L'Explication Prémisse
L’article dit qu’un objet mobile devient, aux yeux de la loi, partie intégrante d’un bien immobilier quand il est fixé de façon permanente au fonds : par exemple scellé au plâtre, à la chaux ou au ciment, ou quand on ne peut le détacher qu’en le brisant ou en abîmant le mur, le sol ou l’élément auquel il est fixé. Il précise en plus des cas particuliers : les glaces/miroirs sont réputés incorporés si le parquet auquel elles sont attachées fait corps avec la boiserie, de même pour tableaux et ornements, et les statues mises dans une niche faite exprès sont considérées comme immeubles même si on peut les enlever sans casser.

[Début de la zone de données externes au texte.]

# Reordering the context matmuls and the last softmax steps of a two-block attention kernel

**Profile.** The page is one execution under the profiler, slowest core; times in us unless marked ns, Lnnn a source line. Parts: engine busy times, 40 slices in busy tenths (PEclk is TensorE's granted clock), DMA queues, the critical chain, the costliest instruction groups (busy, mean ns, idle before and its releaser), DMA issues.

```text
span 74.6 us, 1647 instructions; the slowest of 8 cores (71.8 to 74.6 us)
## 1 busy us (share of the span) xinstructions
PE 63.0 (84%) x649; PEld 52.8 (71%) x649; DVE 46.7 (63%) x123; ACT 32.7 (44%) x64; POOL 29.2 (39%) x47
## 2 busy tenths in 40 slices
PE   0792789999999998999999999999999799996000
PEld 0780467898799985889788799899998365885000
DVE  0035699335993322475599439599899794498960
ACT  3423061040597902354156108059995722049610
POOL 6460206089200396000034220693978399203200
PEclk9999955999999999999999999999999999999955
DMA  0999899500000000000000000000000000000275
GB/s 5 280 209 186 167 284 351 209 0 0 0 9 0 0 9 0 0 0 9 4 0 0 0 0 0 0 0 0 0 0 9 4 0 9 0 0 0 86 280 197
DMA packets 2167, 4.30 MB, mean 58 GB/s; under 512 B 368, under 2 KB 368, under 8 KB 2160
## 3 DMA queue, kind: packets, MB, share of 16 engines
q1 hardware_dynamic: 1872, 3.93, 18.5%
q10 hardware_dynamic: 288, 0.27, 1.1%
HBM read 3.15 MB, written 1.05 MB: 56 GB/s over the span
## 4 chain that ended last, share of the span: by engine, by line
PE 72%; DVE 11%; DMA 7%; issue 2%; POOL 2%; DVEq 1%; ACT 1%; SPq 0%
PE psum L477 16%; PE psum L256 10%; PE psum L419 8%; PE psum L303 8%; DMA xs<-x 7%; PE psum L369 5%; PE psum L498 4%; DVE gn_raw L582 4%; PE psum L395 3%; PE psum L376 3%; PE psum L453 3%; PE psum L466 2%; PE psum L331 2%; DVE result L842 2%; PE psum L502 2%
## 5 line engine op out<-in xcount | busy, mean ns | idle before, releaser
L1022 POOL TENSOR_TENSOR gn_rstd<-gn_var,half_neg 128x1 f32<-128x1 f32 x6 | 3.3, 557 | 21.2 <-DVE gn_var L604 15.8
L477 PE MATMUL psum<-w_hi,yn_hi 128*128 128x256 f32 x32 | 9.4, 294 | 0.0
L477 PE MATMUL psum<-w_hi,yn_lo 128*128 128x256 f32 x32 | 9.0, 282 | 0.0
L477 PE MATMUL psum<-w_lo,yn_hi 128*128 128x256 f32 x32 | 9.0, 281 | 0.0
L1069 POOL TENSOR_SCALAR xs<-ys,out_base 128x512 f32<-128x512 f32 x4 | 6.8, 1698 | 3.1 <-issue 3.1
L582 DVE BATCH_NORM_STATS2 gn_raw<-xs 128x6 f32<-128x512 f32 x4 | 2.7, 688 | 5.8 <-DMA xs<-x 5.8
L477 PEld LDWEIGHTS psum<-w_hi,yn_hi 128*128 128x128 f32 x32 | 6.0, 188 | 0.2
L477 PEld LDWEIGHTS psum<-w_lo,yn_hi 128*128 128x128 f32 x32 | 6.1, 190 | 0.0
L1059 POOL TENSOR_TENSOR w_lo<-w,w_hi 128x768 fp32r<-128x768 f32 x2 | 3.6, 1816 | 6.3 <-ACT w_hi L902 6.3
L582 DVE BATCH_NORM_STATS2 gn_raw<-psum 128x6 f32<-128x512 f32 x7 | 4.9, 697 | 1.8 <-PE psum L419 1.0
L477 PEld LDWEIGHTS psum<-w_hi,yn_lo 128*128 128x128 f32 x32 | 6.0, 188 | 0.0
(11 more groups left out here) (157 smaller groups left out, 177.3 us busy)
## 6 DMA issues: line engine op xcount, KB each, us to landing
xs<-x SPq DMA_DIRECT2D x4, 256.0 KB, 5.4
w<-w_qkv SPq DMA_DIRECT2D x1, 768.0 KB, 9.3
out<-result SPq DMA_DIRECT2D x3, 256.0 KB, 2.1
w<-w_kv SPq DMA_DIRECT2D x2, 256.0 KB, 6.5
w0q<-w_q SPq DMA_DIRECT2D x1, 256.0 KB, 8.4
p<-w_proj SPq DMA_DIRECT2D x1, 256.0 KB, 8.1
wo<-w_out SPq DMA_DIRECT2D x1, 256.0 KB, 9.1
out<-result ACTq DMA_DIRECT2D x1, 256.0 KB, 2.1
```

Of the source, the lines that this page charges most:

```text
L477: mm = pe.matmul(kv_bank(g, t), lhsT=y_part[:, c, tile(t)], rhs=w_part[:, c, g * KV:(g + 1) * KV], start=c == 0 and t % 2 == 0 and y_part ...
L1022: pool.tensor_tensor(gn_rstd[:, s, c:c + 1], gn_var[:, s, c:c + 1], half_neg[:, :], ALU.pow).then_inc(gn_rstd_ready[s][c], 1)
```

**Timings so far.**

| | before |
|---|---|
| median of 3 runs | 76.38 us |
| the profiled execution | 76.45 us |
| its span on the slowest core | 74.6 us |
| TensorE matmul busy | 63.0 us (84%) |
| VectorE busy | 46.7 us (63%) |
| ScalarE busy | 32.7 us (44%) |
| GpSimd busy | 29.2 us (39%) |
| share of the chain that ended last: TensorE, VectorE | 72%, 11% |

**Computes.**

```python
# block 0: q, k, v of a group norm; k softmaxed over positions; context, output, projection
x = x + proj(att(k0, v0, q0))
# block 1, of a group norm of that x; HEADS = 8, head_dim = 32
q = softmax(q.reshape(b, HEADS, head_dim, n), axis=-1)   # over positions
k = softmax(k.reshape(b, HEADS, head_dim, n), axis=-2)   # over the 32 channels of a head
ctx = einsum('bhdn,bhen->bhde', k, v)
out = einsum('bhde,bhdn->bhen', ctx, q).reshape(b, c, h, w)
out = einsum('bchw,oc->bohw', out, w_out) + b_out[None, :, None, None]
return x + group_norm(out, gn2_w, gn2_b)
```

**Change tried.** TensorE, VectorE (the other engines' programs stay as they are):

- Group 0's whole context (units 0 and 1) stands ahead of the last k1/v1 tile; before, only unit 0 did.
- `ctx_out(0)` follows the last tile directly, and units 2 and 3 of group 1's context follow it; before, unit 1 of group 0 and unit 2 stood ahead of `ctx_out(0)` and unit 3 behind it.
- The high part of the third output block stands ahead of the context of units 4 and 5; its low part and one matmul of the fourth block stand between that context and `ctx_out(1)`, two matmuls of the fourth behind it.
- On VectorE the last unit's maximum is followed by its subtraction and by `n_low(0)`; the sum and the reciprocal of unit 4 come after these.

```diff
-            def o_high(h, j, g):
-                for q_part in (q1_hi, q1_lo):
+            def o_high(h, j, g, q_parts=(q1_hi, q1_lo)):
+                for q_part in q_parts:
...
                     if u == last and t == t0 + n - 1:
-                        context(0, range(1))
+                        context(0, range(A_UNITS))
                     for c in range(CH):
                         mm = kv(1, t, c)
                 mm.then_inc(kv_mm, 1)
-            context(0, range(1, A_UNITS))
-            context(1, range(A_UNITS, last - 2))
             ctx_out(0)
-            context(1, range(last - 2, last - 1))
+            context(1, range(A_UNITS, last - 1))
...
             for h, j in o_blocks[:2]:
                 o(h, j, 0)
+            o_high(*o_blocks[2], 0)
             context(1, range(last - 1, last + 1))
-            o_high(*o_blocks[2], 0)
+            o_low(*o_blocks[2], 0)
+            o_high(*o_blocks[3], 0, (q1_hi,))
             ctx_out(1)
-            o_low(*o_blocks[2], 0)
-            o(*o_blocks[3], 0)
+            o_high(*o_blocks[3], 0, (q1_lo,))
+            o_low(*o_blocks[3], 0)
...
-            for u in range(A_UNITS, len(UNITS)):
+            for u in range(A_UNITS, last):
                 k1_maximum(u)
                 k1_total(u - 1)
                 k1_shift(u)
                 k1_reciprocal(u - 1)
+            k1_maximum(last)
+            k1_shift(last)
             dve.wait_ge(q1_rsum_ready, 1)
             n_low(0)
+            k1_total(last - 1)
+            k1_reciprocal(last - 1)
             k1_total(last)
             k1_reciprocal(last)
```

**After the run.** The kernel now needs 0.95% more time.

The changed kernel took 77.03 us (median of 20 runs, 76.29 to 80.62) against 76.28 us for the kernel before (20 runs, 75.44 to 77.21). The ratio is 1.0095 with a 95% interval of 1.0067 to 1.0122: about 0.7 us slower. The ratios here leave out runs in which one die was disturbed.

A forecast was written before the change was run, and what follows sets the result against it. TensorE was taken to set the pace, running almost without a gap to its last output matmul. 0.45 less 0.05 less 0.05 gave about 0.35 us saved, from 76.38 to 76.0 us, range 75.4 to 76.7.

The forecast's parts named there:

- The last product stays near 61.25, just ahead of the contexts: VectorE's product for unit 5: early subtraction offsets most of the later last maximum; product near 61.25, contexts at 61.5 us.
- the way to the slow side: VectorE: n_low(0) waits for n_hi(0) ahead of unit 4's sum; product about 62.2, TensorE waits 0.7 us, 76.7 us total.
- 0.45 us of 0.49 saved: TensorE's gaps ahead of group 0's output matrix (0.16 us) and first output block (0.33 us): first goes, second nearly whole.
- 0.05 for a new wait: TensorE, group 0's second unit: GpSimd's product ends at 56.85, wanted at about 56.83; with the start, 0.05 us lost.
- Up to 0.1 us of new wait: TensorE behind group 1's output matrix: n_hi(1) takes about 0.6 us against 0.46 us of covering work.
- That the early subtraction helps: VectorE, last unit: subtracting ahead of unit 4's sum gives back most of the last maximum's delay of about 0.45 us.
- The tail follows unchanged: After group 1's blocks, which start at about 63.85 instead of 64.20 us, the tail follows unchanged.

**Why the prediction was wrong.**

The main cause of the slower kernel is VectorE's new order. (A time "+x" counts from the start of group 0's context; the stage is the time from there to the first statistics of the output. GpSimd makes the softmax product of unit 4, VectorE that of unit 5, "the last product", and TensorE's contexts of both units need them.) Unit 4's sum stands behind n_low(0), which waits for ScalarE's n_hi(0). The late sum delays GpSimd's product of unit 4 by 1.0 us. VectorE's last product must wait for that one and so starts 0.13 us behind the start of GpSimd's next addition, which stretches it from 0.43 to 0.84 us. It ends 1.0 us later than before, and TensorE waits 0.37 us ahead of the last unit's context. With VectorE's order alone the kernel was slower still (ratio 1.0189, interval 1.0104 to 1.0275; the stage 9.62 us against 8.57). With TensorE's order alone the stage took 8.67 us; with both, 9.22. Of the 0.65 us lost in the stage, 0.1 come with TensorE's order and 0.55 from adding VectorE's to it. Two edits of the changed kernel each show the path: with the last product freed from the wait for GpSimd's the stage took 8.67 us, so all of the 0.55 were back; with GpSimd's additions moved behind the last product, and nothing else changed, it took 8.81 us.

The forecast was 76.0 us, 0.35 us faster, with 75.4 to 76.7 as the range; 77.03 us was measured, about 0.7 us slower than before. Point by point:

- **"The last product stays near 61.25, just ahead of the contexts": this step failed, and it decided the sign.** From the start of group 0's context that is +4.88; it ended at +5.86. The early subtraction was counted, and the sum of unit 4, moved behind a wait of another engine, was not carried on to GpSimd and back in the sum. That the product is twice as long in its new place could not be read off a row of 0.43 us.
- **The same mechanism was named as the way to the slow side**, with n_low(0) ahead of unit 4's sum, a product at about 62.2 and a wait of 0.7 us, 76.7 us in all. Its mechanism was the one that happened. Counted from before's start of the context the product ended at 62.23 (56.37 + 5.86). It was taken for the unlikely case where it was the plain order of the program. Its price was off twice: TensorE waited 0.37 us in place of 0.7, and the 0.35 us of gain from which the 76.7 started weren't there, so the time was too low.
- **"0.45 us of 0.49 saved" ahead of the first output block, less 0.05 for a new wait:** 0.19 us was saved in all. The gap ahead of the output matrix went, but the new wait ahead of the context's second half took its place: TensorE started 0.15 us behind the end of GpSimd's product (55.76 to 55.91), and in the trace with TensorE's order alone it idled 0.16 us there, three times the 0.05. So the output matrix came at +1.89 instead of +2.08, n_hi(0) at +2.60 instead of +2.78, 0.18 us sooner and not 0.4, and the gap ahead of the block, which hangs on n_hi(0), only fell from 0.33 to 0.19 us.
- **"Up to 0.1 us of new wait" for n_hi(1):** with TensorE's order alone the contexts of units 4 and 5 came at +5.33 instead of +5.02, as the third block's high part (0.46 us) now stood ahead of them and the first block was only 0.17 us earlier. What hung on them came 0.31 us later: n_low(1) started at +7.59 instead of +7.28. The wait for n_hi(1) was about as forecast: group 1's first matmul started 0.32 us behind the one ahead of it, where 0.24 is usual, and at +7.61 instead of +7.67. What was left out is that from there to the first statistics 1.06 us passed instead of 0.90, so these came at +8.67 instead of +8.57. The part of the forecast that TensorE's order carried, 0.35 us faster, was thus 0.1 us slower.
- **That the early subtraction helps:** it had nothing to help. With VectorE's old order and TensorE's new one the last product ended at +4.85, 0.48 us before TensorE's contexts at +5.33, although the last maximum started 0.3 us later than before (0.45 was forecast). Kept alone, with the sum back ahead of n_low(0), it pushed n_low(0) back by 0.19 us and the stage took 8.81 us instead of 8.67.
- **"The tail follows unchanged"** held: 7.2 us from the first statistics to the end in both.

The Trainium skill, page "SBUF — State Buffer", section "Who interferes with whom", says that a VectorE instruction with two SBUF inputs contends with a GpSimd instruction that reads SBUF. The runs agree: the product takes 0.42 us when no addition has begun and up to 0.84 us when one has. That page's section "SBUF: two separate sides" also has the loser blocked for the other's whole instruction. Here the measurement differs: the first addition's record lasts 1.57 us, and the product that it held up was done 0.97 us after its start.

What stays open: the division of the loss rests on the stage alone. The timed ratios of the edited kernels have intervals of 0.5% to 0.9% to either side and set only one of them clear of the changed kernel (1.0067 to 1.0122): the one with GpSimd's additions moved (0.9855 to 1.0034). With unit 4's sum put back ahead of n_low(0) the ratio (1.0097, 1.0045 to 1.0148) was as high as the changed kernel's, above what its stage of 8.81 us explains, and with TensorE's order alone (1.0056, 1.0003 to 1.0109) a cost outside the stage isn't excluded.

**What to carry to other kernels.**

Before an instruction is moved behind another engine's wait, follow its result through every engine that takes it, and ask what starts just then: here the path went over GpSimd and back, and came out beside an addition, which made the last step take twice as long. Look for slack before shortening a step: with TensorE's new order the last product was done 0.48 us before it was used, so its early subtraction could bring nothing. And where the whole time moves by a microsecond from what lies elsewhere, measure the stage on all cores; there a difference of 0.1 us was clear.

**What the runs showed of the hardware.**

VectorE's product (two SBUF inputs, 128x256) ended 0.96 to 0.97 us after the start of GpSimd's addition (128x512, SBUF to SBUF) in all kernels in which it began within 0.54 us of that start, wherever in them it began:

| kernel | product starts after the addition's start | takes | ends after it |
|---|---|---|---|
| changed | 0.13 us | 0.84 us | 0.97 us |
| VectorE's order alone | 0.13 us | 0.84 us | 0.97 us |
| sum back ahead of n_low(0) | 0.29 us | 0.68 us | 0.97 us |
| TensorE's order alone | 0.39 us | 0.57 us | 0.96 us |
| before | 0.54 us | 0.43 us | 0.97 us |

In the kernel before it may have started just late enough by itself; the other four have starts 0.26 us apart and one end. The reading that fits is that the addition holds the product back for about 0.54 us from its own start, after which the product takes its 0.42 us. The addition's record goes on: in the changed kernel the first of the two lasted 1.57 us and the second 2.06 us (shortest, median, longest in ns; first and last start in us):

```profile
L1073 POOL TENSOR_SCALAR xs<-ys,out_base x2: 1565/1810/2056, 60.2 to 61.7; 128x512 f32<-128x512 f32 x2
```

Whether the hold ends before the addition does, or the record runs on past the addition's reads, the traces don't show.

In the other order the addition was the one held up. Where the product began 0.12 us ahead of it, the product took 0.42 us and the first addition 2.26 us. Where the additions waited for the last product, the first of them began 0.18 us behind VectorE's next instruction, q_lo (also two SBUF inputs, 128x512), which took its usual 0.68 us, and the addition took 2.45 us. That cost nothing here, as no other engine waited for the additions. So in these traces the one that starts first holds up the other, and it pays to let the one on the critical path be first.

Vous achetez un appartement et, en visitant, vous constatez une grande glace scellée sur la boiserie du salon (le parquet et la boiserie forment un ensemble) et une statue posée dans une niche taillée pour elle. Selon l’article 525, la glace et la statue sont réputées faire partie de l’immeuble : elles restent avec l’appartement au moment de la vente (sauf convention contraire entre acheteur et vendeur). En revanche, si un locataire avait juste posé un meuble étagère vissé qui peut être enlevé sans détériorer le mur, celui-ci reste meuble et peut être emporté.
- Principe : un objet mobile fixé de façon permanente au fonds est « censé » en rester indissociable et devient ainsi réputé faire partie de l’immeuble.
- Modes de fixation visés : scellé au plâtre, à la chaux, au ciment ou toute fixation rendant le détachement impossible sans fracture ou détérioration.
- Conséquence pratique : ces objets suivent le sort de l’immeuble (vente, gage immobilier, succession), sauf accord contraire.
- Glaces/miroirs : présumés immeubles quand le parquet sur lequel elles sont attachées fait corps avec la boiserie.
- Tableaux et ornements : mêmes présomptions que pour les glaces lorsque l’intégration matérielle est comparable.
- Statues : réputées immeubles si elles sont placées dans une niche pratiquée exprès, même si on peut les enlever sans les casser.
- Nature de la règle : il s’agit d’une présomption légale (‘sont censés’) qui facilite la qualification mais peut, le cas échéant, être discutée par la preuve contraire.
- Importance pratique : utile pour ventes immobilières, conflits locatifs, partage ou hypothèque — il faut vérifier ce qui est fixé au bien avant toute transaction.